King's Noodle House, Feb 11, 2004
  296 Spadina Avenue
Judging by the (predominantly Asian) crowd, King's Noodle Restaurant, an old haunt I hadn't visited in years, still ranks high. The place passes your basic noodle-house roll call: there's an open kitchen with multiple woks as you come in, a take-out barbecue counter opposite and a stack of salted loofah-shaped doughnuts on the counter. Food appears quickly, but in an awkward order. The large vegetable spring rolls ($2.25) are very hot and crispy, but leave a disquieting pool of excess oil on the plate. The noodles, though, have a lingering processed taste, as if they've been cooked separately and thrown in at the end. (web)

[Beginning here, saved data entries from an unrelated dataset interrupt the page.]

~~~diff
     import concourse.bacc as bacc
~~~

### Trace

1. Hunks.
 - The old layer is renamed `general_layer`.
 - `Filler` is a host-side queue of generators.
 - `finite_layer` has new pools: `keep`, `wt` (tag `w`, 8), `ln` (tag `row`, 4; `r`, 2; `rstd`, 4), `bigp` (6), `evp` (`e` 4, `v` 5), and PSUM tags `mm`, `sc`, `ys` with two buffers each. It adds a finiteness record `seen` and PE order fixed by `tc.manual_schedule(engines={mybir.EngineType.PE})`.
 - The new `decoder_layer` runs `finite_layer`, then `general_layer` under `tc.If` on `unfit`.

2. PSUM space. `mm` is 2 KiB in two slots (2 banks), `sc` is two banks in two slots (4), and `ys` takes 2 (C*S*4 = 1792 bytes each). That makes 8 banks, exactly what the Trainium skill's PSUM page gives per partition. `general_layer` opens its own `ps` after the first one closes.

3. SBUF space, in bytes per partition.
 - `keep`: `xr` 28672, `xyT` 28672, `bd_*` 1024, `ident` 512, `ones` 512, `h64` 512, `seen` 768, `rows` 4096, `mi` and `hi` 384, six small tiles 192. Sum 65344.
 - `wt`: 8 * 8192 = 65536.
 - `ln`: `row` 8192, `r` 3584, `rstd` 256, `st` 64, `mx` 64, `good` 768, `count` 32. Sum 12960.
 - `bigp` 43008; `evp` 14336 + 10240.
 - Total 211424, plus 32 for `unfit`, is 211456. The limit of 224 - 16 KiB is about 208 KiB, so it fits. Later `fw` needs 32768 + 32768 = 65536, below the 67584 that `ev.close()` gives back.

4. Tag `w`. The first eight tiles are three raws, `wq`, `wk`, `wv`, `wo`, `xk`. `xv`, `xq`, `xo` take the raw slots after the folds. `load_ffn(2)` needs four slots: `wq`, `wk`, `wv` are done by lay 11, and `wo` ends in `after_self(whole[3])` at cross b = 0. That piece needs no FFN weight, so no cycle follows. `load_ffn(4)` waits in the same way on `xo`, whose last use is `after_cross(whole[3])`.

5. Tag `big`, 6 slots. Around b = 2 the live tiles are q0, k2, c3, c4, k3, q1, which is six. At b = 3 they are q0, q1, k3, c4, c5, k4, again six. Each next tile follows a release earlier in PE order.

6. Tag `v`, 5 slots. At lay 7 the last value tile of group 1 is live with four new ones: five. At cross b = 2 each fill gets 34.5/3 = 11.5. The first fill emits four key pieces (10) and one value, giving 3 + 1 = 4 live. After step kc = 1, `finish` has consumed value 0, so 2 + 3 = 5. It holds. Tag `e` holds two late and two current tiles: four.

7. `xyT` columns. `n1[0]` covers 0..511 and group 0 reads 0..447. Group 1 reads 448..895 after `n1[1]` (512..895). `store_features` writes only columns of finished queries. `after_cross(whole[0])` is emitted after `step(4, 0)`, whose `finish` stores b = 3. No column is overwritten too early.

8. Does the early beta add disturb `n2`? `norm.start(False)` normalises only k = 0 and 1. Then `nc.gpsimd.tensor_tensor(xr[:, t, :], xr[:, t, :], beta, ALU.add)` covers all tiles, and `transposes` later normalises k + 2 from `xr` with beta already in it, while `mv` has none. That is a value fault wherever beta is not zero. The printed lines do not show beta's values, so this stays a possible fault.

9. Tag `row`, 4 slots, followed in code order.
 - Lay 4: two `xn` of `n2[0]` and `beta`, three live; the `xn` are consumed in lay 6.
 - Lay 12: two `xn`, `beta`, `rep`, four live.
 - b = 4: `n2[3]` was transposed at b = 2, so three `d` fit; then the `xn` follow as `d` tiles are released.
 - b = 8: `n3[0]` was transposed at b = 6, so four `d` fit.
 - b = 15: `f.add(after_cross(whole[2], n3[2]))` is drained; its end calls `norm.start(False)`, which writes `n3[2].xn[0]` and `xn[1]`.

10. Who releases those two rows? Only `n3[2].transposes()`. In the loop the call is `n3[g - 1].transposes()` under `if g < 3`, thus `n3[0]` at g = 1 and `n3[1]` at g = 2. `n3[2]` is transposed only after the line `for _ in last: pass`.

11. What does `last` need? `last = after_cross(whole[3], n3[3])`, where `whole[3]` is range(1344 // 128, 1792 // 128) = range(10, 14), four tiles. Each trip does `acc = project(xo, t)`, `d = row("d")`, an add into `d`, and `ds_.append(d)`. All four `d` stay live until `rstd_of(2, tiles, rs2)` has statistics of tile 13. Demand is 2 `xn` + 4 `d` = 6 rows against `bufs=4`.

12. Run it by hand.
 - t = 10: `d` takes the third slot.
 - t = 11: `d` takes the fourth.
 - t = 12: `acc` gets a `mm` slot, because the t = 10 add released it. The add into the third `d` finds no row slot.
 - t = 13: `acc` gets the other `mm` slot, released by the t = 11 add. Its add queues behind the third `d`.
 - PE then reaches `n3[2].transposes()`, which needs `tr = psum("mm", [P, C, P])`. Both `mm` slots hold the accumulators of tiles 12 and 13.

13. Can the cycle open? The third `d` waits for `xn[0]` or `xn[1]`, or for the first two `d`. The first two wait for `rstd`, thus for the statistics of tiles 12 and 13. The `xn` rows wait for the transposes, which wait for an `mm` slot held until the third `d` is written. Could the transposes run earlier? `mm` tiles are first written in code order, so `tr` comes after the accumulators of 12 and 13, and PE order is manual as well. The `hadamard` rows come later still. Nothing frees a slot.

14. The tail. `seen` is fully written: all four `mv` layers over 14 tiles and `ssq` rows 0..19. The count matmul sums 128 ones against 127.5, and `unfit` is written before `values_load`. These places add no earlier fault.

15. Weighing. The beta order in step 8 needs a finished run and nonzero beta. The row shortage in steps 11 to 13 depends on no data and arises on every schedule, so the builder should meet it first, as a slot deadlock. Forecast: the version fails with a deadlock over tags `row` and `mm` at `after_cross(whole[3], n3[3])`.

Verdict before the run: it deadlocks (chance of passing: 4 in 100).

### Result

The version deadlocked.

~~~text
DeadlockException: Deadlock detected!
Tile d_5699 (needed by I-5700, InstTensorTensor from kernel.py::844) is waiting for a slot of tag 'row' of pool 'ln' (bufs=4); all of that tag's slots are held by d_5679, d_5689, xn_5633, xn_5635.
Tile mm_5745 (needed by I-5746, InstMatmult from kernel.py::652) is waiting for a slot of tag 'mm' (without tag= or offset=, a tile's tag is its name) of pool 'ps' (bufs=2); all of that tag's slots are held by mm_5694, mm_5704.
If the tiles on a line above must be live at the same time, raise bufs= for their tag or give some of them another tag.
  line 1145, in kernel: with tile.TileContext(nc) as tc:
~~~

Dumpling House, Feb 4, 2004
  328 Spadina Avenue
The Dumpling House specializes in gao, wonton wrappers stuffed with mini meatballs. The House offers 15 types of dumplings, including standard pork and shrimp combos as well as fantastic lamb ($3.99 for six/$6.59 a dozen), chopped spinach 'n' vermicelli and delicious fennel with minced pork (both $3.59/$5.99). Dumplings come steamed or fried gyoza-style and get sided with challenging stuff like soya intestine ($5.25, and 100-per-cent tofu), smashed garlic with skinned English cuke or chewy sliced pig ears ($3.59, pork). (web)

Kim Hoa BBQ & Seafood House, Jan 28, 2004
  332 Spadina Avenue
If you are seeking glamour, this is not the place, there are no paintings on the walls, plastic sheets cover the tables and a take out window just inside the restaurant flaunts whole ducks and pigs strung from the ceiling above the counter. The specials are marked on a chalkboard – in Chinese. Our server speaks little English – only Chinese. But the BBQ duck was the absolutely remarkable. It melted upon impact with your tongue and released a sweet and delicate flavor before disappearing quickly. The BBQ pork had a crisp crust of similar flavor to the duck and was equally as moist. My fortune read “Good Fortune is yours today” and it was, because I had finally had Canadian Chinese food that I could brag to my friends in Shanghai about. (web)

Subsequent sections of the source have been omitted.